Your default outlook will change as you acknowledge all the positive things in your life and over time.

It was a kind of spiritual awakening for me. I love to share my experiences with analogies.

Most people are familiar with the idea of rose-tinted sunglasses. But sometimes they’re actually a blessing. After spending several months practicing gratitude regularly, I felt like I’d removed the only pair of glasses I’d ever known, and the world suddenly looked brighter.

Also, I realized that optimism is often a self-fulfilling prophecy. The more you search for it the more likely you are to find it.

People reflect your mood back on you. Negativity can drain you, but positive people are a great source of energy for those around them.

Recently, I waxed lyrical about gratitude and reframing to someone. But they insist that sometimes it is best to offload onto friends or relatives. I didn’t CompletelyAlthough I disagree, there is something that I can add to the discussion:

Positive thinking leads to increased happiness by default. DeAn increase in negative experience, which results in less frequent feeling positive. You are requiredYou can offload. Also that’sThe magic behind this entire concept.

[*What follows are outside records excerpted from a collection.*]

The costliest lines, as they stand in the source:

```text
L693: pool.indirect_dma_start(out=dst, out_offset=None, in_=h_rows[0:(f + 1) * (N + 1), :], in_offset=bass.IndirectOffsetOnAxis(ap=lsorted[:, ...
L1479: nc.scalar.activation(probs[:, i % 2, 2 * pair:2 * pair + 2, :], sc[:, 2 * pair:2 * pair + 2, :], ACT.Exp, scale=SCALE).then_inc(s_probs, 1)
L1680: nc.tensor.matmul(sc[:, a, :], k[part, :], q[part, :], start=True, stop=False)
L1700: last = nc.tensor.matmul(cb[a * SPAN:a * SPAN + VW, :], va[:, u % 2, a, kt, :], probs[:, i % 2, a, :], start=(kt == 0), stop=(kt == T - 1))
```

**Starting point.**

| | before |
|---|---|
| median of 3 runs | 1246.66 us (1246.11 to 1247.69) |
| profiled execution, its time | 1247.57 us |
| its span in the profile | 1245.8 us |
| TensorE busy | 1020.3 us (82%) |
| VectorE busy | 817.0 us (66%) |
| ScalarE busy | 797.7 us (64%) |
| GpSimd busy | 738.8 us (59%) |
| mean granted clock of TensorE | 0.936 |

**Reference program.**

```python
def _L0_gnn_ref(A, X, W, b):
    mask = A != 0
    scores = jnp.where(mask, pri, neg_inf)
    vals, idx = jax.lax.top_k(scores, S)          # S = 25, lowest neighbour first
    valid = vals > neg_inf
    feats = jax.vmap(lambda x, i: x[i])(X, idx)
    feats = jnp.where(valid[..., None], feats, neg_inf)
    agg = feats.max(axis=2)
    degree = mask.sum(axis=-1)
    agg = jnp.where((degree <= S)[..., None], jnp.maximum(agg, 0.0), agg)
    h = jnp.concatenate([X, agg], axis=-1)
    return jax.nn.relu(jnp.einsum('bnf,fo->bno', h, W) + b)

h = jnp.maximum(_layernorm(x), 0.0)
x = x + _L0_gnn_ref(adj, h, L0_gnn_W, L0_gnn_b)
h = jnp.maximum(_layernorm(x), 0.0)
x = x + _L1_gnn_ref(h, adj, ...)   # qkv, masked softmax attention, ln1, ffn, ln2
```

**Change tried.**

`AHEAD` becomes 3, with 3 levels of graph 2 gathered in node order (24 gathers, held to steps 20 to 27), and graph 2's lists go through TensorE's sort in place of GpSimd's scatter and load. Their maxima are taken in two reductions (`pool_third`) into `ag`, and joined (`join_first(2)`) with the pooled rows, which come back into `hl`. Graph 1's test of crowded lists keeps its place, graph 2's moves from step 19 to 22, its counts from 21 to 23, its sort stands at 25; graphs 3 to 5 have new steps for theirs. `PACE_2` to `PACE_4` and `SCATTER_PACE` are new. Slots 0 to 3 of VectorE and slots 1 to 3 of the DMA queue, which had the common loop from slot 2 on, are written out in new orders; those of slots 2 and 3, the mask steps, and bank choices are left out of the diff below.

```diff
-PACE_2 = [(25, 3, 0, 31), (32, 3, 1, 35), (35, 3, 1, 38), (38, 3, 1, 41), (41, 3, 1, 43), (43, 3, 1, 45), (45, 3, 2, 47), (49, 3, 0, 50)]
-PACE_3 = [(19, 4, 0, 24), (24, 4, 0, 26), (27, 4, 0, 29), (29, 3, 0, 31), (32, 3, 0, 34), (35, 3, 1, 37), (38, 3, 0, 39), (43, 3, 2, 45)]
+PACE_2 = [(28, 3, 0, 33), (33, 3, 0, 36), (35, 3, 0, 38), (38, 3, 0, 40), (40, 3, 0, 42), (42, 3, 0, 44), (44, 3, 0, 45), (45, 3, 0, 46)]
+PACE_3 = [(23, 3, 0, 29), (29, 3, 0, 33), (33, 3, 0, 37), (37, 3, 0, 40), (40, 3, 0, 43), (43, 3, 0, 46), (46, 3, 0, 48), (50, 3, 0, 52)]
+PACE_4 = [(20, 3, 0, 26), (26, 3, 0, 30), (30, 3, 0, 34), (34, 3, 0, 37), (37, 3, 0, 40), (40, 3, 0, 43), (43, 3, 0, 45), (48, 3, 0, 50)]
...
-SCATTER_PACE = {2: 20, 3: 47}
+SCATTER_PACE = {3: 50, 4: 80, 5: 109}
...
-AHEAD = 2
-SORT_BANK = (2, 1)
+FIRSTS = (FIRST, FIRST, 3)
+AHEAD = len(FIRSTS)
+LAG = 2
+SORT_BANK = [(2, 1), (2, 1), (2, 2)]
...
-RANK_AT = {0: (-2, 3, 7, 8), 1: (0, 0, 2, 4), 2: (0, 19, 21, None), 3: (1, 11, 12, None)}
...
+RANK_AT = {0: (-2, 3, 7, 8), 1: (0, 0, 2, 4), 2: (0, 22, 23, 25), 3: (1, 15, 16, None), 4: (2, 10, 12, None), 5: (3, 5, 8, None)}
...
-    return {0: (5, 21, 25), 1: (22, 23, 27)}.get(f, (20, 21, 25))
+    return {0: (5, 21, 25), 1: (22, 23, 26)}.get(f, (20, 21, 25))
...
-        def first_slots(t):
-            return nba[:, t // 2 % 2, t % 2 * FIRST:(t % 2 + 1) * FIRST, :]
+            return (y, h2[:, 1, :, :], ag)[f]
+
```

There’s one final step in my toolkit…

3. Journaling

Unfortunately, when you’ve grown up in a negative environment, it can be all too easy to slide back into ingrained behaviors—old habits die hard.

For that reason, even though I feel very mentally robust these days, I know that if I stop practicing these new skills, it’s almost inevitable that I’ll return to the mindset I developed as a child. (I’ve learned this the hard way.)

My favorite method to keep track of my goals and be accountable is journaling. It can incorporate all the ideas above plus many others.

It all depends on how I feel, but journaling is a wonderful way for me to be mindful, in flow or just as an outlet. All of it!

They all feed off and strengthen each other. They can be life-changing when combined.

 

 

Kate Tunstall

Kate Tunstall is editor of Refined Prose, a bullet journaling site and personal development blog. Kate’s website is where she shares her love for journaling, and positive psychology in general that supports mental well-being and mental health. She also shares her experiences with cow’s milk protein allergy, supporting other mums breastfeeding through allergies. Kate also writes about the science-backed elements of manifesting, such as manifestation affirmations, on her second website, Manifesting & Human Design.

Participate in the discussion! To leave a comment, click here

Tiny Buddha published The Power of Reframing: Three Ways to Feel Happier About Life.